LAURA WOOD: WHEN ILLUSTRATION BECOMES EDUCATION

Laura teaches us that there is nothing more educational than illustration. Creative freedom without limits, a meticulous technique and attention to lines, an explosion full of colors. But the profound message is educational formation through the world of innocence, purity and childhood: the world of animals. Laura works for the Anglo-Saxon children’s book market.

Let’s get to know her visual poetry better.


Camilla cartographer

Hello Laura, tell us a little about your work.


I have been an illustrator for almost ten years, that is I create images that will be used for commercial purposes by customers around the world.

It’s a very creative job, but above all very free: it allows me to organize my day as I want and to choose the type of customers to work with.

During the early years of my career, I illustrated everything by hand, using the digital technique only to color the finished drawing. Now I do everything on the computer instead, using Photoshop and a graphics tablet.

From the beginning, and almost by chance, I found myself working mainly for the children’s book market, especially for publishers of the Anglo-Saxon world (UK, USA, Australia). I also occasionally create pictures for magazines, websites and advertising.


When did your passion for illustrative art begin?


Since I was a child, I have always had a great passion for various disciplines concerning visual arts: comics, photography, cinema. Illustration came later, when I had finished my studies in film and lived in Melbourne, Australia.

There, I discovered to my surprise that there were people who made a living out of drawing. I couldn’t believe it was possible. No one had ever told me! I did some digging and discovered that there was a world called "illustration". It was like love at first sight, something I saw myself into right away. I decided it was something I absolutely wanted to do, so in 2011 I enrolled in an illustration course, where I learned the basic techniques of the trade. I haven’t looked back since...


Who's Afraid Cover

What do we do


Your work is an explosion of color. What value do you give to the choice of color in your work?
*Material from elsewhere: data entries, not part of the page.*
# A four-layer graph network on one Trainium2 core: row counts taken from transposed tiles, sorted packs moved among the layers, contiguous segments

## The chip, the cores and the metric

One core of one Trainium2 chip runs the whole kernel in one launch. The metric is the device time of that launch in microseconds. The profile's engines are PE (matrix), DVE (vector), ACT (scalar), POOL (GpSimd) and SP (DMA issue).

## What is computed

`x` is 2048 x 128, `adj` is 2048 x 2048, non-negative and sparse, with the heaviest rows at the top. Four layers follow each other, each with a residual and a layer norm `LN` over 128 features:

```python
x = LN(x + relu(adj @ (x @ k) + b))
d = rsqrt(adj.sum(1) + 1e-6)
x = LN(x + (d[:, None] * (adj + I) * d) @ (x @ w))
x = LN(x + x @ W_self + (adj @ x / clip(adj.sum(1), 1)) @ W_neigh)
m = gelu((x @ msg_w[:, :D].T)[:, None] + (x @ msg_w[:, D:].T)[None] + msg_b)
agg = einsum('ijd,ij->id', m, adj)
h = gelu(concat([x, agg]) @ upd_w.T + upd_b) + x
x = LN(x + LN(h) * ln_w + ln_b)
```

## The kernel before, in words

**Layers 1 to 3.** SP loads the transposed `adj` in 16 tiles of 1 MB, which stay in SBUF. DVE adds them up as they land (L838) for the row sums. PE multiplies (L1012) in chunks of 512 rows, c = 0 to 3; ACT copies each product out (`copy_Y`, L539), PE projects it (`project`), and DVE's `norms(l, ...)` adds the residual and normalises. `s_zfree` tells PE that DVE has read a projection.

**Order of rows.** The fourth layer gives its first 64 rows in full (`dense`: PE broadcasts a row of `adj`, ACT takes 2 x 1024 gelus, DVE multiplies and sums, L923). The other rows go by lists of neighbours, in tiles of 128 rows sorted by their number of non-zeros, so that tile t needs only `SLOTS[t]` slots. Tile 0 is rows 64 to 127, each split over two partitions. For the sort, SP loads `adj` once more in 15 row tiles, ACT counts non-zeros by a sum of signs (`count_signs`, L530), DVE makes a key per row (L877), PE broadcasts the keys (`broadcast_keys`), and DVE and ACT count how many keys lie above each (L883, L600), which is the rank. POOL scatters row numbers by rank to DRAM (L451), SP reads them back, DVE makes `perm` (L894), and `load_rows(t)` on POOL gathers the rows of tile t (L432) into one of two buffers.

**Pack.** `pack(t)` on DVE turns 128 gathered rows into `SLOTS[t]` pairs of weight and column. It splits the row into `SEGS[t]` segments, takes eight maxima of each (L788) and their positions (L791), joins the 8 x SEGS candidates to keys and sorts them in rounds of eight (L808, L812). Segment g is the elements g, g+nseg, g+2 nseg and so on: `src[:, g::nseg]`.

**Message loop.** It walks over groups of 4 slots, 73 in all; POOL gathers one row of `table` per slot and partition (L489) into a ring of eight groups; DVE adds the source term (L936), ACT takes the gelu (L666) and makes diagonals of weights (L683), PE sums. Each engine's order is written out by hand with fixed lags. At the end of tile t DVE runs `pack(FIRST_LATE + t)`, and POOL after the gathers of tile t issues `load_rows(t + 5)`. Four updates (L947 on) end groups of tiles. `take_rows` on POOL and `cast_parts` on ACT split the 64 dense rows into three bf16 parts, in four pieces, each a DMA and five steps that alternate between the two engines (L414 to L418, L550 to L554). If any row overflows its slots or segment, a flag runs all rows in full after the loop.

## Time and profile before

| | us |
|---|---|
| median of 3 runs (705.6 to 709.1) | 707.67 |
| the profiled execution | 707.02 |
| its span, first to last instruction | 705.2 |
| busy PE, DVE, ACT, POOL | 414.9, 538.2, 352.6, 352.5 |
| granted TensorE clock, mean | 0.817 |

The chromatic choice really matters a lot in my work! I would indeed say that, in some cases, it is the most important element of an entire illustration. In fact, I always take a long time to find the right palette for every image. Finding the right palette to create the right mood and the right setting is really crucial. Maybe because, even in other people’s illustrations, color is always the first thing that strikes me.
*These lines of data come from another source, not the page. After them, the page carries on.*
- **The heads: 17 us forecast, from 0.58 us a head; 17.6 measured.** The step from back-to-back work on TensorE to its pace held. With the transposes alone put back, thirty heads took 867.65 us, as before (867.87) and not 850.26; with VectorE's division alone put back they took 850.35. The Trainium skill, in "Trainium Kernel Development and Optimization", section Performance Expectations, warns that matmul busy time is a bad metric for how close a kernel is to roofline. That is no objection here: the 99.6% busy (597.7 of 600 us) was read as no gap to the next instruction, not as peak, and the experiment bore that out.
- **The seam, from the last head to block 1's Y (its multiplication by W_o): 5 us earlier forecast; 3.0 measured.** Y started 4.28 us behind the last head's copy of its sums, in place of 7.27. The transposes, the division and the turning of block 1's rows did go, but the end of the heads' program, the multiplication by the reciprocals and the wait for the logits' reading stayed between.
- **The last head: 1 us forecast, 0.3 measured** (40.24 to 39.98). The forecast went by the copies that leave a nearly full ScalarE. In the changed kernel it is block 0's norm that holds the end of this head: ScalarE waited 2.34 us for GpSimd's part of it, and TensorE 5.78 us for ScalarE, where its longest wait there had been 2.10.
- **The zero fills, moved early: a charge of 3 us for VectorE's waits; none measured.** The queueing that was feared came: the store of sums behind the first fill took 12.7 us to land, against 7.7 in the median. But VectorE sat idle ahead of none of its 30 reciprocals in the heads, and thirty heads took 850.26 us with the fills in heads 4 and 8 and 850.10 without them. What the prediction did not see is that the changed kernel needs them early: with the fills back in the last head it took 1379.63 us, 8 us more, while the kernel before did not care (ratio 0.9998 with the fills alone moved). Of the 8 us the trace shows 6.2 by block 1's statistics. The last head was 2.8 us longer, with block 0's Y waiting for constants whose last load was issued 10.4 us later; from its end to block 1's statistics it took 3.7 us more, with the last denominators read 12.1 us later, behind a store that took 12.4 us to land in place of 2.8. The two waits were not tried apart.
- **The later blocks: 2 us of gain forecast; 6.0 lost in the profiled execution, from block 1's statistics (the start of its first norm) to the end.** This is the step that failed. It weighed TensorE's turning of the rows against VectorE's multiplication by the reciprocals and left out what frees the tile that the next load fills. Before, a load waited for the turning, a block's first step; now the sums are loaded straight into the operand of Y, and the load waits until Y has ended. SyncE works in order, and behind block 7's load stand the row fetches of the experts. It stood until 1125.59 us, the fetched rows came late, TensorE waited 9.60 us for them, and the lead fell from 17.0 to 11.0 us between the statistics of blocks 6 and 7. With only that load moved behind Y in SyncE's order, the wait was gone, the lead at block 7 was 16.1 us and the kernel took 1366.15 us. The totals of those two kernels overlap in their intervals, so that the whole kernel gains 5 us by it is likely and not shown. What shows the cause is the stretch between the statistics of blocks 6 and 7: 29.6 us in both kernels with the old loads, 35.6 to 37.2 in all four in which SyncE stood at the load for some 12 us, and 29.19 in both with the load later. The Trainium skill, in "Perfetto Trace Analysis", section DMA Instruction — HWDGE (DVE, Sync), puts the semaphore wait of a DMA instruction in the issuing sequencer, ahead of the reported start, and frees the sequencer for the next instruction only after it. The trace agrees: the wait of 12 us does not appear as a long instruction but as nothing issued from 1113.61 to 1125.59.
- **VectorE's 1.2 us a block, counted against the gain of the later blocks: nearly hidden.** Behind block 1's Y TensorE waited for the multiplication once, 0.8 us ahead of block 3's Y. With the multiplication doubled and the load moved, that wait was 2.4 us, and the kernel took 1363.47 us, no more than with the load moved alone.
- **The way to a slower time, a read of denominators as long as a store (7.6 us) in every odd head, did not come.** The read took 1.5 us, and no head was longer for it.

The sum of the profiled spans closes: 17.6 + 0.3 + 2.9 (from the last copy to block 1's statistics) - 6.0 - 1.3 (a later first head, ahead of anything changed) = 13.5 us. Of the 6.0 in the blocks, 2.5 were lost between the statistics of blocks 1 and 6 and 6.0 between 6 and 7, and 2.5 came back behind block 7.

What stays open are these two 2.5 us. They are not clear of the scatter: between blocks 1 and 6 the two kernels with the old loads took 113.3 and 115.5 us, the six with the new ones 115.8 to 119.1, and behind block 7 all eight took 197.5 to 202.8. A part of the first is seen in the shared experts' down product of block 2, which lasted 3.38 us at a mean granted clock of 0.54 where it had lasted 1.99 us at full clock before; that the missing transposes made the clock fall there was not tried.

Lately I’m trying to build a portfolio with pieces of work that are a bit different from those made in recent years, something that is different from publishing for children, with more adult and abstract tones. And the undisputed protagonist of the new work is precisely color: brilliant, super pigmented, at times phosphorescent, with great contrasts, and I would even say a little insolent.

I don’t know what’s gonna come of this research, but I’m glad I’m back to exploring and experimenting, just like I did at the beginning.




Does the animal world have a poetics that is completely different from the human, artificial, present one?


Yes, definitely! As far as I’m concerned, the animal world evokes childhood, innocence and, in general, a fantastic world where everything is possible.

As a great animal lover I like to draw them and give them life in my illustrations, which in fact are full of them. They have always been my favorite characters, especially anthropomorphic animals, those who talk and move like us... they are so tender and funny!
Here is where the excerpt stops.